Great! We take donations in unmarked 20s and 50s.

Longer-term hopes

  1. I hope these protocols have a clarifying effect for people who want to gain a better understanding of the various steps involved in doing de novo mRNAseq assembly. In particular, it's remarkably difficult to find a detailed HOWTO on how to deal with raw reads all the way through annotation and differential expression analysis.
  2. Imagine a world where it's copy-and-paste, and $150 of compute resources, to assemble and annotate a transcriptome! Wouldn't that be neat?
  3. We are planning to instrument the protocols with all sorts of performance metrics and diagnostic outputs, so that we can understand where the bottlenecks are. (See Leigh's initial blog post on this.)
  4. Right now there's no good way to investigate the impact of different primer trimming and quality filtering programs, much less different assemblers, on the output. We will be building such tools around these protocols.
  5. We'd like to set up comparative metrics, both on the computational side and on the performance side (think Assemblathon 2, but for transcriptomes and metagenomes). This will help us evaluate our own future work, as well as serve as one possible platform for evaluating and reviewing new assemblers.
  6. Hopefully people will get angry with us for being so naive about transcriptome and metagenome assembly and demonstrate to us why we are wrong. Then we will fix our protocols accordingly.
  7. Some time soon we plan to start offering to run your animal mRNAseq assemblies for you, using these protocols. Read more here.
  8. These protocols can also serve as substrates for the development, testing, and integration of new technology, like error correction.

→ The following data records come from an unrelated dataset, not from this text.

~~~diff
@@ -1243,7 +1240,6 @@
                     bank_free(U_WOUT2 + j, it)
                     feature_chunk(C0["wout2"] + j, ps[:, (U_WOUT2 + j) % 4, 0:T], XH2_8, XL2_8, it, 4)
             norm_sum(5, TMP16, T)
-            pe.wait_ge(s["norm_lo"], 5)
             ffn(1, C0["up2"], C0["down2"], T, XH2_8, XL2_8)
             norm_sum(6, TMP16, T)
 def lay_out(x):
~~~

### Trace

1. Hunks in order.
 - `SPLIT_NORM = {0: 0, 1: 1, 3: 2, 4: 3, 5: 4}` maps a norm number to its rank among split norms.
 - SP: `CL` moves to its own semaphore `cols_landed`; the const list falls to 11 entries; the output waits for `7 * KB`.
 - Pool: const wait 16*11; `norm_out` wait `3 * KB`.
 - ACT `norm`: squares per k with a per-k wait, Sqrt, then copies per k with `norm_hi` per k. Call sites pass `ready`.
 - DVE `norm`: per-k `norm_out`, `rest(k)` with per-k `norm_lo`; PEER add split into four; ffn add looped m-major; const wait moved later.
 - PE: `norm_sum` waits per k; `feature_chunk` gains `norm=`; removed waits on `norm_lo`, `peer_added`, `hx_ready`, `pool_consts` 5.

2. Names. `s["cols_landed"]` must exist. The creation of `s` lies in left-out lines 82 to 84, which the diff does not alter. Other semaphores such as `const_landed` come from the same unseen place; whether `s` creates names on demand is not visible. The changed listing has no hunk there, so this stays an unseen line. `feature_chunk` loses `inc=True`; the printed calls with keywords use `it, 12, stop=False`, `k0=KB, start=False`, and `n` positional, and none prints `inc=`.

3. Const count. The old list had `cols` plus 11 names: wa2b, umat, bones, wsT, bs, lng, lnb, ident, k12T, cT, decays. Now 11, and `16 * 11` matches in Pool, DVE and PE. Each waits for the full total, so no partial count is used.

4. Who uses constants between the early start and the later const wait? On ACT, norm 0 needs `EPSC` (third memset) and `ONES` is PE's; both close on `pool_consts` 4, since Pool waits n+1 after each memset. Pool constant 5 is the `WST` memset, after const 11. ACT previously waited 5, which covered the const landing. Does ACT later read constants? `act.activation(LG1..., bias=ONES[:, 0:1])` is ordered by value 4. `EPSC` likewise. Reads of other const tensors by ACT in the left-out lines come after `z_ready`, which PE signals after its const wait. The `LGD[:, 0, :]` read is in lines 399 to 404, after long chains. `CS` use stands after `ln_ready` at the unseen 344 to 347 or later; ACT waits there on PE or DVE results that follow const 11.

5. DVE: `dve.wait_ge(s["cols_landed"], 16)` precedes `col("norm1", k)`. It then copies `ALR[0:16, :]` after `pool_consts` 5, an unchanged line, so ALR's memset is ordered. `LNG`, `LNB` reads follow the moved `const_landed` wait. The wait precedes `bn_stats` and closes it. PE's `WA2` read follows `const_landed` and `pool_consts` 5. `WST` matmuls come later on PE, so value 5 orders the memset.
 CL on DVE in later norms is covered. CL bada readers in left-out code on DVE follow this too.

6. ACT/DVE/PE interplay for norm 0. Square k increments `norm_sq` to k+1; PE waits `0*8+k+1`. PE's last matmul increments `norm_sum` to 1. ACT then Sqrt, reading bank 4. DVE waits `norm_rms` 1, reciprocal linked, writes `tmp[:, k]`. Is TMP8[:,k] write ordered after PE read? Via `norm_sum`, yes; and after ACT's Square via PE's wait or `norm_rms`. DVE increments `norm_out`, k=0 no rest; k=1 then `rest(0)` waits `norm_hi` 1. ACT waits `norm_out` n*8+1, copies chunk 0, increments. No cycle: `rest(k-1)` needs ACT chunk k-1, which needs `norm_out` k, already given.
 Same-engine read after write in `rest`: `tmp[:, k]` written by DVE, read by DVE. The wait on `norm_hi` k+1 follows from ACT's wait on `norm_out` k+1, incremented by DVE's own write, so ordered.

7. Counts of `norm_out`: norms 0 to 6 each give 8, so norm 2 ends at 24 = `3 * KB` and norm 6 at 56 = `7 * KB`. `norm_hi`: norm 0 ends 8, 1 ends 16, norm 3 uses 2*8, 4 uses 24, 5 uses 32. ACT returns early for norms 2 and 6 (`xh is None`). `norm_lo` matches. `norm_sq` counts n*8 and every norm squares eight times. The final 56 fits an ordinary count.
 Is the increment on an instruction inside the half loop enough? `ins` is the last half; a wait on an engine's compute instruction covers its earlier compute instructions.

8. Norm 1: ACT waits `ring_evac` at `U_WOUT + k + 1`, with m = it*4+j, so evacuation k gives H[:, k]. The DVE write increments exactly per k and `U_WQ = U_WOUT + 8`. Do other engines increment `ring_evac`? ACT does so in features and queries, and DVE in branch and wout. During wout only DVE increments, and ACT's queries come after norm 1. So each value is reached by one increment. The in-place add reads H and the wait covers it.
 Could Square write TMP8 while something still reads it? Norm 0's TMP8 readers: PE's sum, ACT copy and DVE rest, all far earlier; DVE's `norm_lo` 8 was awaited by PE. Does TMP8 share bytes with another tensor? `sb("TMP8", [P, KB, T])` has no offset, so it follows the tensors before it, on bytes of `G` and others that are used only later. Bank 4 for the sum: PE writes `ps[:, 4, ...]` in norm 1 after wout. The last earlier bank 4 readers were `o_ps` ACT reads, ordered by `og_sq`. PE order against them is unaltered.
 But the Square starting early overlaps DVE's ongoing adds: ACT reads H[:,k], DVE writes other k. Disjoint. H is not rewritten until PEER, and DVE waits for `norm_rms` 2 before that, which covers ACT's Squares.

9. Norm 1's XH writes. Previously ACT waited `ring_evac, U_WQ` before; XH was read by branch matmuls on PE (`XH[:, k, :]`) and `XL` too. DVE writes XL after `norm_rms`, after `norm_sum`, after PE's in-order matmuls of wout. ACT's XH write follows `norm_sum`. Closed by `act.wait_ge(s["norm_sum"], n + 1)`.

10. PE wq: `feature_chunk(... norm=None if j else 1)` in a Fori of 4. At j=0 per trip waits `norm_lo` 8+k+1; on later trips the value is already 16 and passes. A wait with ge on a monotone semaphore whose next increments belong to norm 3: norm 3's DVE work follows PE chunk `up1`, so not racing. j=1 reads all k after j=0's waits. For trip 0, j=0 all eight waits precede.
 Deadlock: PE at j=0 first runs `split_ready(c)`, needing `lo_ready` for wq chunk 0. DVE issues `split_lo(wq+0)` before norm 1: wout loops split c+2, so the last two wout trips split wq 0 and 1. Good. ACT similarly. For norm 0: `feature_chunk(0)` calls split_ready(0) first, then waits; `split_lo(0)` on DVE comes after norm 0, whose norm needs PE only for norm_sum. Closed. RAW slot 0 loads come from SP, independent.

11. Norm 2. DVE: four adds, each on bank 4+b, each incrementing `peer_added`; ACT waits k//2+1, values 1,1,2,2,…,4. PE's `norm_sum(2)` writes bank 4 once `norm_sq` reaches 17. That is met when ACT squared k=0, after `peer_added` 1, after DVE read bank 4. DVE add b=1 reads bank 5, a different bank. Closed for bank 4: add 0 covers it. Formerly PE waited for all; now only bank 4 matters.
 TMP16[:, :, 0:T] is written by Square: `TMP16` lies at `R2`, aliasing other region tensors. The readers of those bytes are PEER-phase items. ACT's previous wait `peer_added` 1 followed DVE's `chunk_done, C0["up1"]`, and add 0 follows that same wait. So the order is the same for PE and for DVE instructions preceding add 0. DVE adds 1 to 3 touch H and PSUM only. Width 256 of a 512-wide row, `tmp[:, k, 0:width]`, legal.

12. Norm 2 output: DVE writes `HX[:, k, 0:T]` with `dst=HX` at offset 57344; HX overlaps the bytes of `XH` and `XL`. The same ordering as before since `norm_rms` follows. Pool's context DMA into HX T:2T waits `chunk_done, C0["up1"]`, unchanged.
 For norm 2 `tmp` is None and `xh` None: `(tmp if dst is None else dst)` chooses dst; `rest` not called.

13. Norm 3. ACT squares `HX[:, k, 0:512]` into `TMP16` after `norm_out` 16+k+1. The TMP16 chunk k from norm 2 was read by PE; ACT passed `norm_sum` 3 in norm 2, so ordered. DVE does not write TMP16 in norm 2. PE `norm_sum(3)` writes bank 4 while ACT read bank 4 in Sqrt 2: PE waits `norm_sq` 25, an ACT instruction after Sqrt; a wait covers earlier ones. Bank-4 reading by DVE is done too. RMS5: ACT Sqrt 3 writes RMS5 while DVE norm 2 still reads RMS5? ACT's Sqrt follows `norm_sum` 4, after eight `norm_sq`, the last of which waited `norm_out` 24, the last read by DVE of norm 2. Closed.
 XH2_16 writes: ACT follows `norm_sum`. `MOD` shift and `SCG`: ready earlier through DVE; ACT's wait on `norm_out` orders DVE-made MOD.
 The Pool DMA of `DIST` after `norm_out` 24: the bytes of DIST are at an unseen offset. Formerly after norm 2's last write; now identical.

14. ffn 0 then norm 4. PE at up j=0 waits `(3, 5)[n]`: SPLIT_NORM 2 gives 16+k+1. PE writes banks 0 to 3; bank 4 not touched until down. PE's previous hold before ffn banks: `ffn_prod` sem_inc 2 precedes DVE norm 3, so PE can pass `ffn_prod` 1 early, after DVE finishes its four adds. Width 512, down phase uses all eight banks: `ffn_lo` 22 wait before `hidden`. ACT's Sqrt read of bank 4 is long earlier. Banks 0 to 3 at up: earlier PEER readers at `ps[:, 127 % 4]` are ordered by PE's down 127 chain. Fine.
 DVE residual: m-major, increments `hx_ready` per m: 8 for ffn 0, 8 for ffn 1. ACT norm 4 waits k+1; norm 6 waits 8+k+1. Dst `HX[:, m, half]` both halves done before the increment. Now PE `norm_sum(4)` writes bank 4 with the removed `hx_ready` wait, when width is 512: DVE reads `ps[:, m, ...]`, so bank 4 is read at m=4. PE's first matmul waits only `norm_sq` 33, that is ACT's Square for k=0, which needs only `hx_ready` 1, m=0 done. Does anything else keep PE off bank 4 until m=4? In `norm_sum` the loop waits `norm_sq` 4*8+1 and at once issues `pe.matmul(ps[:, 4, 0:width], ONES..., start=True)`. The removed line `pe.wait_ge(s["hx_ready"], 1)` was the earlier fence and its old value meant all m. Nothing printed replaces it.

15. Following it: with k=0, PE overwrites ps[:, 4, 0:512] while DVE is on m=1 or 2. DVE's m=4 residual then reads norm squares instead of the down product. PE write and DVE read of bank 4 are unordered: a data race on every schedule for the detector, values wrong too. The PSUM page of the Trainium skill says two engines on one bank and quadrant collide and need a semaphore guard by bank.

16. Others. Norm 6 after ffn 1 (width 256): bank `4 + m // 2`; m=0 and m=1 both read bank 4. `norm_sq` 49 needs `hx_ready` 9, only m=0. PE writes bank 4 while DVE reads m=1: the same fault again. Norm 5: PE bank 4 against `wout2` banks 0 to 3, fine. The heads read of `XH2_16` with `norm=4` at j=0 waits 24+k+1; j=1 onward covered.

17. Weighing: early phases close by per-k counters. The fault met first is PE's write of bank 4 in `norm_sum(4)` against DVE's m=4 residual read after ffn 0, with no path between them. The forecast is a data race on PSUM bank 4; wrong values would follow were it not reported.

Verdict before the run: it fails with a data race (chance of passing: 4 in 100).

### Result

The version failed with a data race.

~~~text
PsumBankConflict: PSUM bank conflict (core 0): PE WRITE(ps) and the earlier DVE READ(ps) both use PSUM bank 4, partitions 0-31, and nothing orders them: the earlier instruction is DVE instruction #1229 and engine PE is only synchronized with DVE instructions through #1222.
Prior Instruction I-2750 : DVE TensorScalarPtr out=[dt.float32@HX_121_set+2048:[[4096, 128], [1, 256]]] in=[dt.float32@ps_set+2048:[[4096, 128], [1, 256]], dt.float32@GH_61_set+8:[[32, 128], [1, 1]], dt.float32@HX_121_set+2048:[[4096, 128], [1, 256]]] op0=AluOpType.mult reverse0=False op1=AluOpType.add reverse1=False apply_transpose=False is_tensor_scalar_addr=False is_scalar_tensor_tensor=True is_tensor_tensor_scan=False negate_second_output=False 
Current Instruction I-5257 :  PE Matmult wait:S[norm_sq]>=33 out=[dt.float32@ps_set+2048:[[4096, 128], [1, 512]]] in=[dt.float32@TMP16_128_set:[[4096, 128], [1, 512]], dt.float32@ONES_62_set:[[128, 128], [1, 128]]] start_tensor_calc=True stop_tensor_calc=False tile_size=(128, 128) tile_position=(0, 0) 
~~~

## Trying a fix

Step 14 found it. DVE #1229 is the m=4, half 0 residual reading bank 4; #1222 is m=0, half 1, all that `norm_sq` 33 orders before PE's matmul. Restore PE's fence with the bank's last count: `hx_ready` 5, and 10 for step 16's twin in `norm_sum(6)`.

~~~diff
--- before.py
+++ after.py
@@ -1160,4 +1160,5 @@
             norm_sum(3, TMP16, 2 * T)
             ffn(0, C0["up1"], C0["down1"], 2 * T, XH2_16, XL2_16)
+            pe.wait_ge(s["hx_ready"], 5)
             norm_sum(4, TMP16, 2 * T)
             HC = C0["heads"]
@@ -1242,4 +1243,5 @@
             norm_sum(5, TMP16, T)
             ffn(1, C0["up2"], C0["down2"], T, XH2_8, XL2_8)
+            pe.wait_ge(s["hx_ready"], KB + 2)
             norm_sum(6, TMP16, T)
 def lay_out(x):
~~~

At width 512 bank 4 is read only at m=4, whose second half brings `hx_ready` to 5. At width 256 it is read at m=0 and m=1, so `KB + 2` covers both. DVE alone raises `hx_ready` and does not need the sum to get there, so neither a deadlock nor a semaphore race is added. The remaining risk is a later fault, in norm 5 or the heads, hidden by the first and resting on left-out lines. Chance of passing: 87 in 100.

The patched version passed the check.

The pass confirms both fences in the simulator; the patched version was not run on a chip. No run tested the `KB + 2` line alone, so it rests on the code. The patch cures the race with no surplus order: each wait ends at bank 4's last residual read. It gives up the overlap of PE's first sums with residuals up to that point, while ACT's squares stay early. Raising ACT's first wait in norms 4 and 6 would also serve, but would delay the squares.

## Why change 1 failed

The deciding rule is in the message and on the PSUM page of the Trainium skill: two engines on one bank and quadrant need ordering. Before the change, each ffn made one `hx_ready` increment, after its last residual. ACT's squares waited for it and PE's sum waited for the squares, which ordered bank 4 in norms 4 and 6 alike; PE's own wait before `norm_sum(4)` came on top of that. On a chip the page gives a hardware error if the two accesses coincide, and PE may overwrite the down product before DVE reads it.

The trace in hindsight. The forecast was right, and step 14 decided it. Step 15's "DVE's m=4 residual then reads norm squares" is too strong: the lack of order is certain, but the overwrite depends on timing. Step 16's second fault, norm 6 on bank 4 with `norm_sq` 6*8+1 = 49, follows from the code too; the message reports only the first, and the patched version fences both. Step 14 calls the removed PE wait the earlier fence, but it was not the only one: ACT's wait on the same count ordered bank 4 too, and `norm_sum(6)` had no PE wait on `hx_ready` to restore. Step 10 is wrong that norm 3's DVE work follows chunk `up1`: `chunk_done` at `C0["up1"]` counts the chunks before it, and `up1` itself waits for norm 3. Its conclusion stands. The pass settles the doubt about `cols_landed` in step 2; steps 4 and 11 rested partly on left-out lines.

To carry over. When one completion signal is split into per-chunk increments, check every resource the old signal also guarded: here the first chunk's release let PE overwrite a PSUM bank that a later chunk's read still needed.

8. Did I mention everything's on github? It's also under CC0, like almost everything else we do. This means that

  • you can copy, adapt, modify, and remix the protocols;
  • you can contribute openly, with credit, to them, via a well-understood process (again, see github flow);
  • and, of course, you can do whatever else you want to do with them.
  1. Sequencing is now an undergraduate-level project, but I don't think de novo assembly is just yet. Hopefully we can help make it one!

I've already found these protocols really useful just for my own lab and my collaborators; I hope the larger world finds them just as useful.